Aim of the task. Return every line from the records below in which the word "operations" is found.
**********
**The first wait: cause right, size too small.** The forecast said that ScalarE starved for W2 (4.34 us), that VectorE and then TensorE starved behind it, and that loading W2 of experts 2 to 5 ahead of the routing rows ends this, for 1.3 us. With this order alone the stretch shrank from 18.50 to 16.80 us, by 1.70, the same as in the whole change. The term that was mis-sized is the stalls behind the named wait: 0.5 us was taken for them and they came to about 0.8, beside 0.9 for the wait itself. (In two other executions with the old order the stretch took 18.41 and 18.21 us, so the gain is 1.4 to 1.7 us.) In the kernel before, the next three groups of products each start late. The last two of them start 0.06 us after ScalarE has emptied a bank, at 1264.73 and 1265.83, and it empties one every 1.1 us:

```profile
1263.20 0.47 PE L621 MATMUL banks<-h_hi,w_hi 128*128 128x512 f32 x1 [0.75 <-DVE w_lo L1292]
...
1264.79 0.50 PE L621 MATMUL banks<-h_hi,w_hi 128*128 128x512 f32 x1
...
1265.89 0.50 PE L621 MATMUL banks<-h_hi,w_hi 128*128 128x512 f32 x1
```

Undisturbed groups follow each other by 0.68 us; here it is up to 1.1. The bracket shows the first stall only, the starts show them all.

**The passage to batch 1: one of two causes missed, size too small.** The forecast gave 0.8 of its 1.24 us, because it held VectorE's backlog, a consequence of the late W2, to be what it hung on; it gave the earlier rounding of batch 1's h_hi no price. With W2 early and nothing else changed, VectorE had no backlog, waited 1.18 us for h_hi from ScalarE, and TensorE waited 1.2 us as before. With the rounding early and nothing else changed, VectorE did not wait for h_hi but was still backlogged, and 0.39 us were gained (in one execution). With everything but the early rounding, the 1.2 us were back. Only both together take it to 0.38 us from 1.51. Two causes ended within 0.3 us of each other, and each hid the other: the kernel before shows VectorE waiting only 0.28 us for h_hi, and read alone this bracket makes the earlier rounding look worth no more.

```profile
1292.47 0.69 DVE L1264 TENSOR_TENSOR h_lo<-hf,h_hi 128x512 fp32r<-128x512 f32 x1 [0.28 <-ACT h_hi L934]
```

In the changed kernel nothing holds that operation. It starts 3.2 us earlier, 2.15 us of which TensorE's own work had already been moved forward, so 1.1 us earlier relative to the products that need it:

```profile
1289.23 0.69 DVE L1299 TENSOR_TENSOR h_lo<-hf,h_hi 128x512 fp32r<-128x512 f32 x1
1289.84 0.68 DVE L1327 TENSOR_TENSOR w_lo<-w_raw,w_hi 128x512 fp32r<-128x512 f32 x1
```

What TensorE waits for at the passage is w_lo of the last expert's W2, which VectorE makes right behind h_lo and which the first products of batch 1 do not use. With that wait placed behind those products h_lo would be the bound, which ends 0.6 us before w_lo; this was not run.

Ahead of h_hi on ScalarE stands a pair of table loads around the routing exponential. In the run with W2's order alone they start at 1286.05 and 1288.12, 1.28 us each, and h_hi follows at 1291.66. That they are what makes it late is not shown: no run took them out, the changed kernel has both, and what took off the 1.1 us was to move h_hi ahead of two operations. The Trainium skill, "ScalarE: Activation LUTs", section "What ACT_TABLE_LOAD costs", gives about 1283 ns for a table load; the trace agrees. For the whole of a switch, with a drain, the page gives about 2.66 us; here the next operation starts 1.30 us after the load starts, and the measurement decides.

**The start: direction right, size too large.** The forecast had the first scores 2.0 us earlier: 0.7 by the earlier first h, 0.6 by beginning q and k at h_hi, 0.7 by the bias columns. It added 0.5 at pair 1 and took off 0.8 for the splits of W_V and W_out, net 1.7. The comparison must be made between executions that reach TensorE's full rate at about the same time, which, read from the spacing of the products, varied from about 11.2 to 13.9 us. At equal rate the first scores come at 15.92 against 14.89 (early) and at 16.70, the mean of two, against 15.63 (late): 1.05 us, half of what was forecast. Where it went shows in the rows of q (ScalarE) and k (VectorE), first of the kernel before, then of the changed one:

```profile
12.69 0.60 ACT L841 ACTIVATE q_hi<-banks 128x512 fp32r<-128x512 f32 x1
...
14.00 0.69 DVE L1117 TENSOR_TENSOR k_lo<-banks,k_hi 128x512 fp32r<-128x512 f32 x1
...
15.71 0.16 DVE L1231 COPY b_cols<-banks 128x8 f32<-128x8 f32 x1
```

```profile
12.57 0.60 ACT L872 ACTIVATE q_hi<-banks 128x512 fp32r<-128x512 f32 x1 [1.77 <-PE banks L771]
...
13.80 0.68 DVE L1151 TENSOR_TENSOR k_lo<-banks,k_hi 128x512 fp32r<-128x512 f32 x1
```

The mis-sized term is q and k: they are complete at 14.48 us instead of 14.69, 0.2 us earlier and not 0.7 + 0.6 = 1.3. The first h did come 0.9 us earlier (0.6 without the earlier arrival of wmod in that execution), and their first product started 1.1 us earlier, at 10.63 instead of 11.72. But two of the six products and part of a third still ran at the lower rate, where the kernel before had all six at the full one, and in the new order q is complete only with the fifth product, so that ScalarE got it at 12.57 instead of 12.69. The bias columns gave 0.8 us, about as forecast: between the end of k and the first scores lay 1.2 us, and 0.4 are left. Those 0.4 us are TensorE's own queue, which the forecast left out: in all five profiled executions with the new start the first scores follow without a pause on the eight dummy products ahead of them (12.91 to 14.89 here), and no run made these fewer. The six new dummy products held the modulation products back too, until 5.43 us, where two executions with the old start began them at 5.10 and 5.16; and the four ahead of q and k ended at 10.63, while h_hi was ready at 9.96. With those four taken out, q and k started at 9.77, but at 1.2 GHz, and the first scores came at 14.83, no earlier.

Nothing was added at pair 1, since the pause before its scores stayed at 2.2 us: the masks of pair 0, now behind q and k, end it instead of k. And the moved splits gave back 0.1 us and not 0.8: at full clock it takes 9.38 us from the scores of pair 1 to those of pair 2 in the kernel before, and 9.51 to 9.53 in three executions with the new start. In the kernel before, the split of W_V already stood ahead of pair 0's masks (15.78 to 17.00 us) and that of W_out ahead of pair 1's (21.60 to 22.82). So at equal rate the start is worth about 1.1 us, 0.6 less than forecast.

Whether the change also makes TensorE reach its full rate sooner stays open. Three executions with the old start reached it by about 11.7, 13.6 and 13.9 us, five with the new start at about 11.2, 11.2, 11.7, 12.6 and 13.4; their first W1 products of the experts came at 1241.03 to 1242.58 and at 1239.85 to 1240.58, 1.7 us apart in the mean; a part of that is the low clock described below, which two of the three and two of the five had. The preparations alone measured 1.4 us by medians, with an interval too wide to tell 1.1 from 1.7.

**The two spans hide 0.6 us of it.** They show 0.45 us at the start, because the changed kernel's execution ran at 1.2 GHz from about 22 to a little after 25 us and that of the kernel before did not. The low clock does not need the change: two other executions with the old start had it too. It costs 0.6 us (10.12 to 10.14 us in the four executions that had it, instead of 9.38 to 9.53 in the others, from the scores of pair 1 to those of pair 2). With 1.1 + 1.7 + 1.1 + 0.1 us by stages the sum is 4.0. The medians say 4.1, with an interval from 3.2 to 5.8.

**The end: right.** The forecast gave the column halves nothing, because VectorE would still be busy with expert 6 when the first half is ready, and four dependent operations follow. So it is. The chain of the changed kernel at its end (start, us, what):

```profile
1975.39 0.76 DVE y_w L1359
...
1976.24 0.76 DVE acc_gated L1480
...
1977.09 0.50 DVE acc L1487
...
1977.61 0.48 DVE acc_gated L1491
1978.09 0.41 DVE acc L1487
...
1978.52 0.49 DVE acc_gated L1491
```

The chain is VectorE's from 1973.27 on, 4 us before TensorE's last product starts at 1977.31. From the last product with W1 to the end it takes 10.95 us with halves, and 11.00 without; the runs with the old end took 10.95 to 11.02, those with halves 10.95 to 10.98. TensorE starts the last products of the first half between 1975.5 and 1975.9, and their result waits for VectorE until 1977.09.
**********
Final answer.
Ahead of h_hi on ScalarE stands a pair of table loads around the routing exponential. In the run with W2's order alone they start at 1286.05 and 1288.12, 1.28 us each, and h_hi follows at 1291.66. That they are what makes it late is not shown: no run took them out, the changed kernel has both, and what took off the 1.1 us was to move h_hi ahead of two operations. The Trainium skill, "ScalarE: Activation LUTs", section "What ACT_TABLE_LOAD costs", gives about 1283 ns for a table load; the trace agrees. For the whole of a switch, with a drain, the page gives about 2.66 us; here the next operation starts 1.30 us after the load starts, and the measurement decides.
**The end: right.** The forecast gave the column halves nothing, because VectorE would still be busy with expert 6 when the first half is ready, and four dependent operations follow. So it is. The chain of the changed kernel at its end (start, us, what):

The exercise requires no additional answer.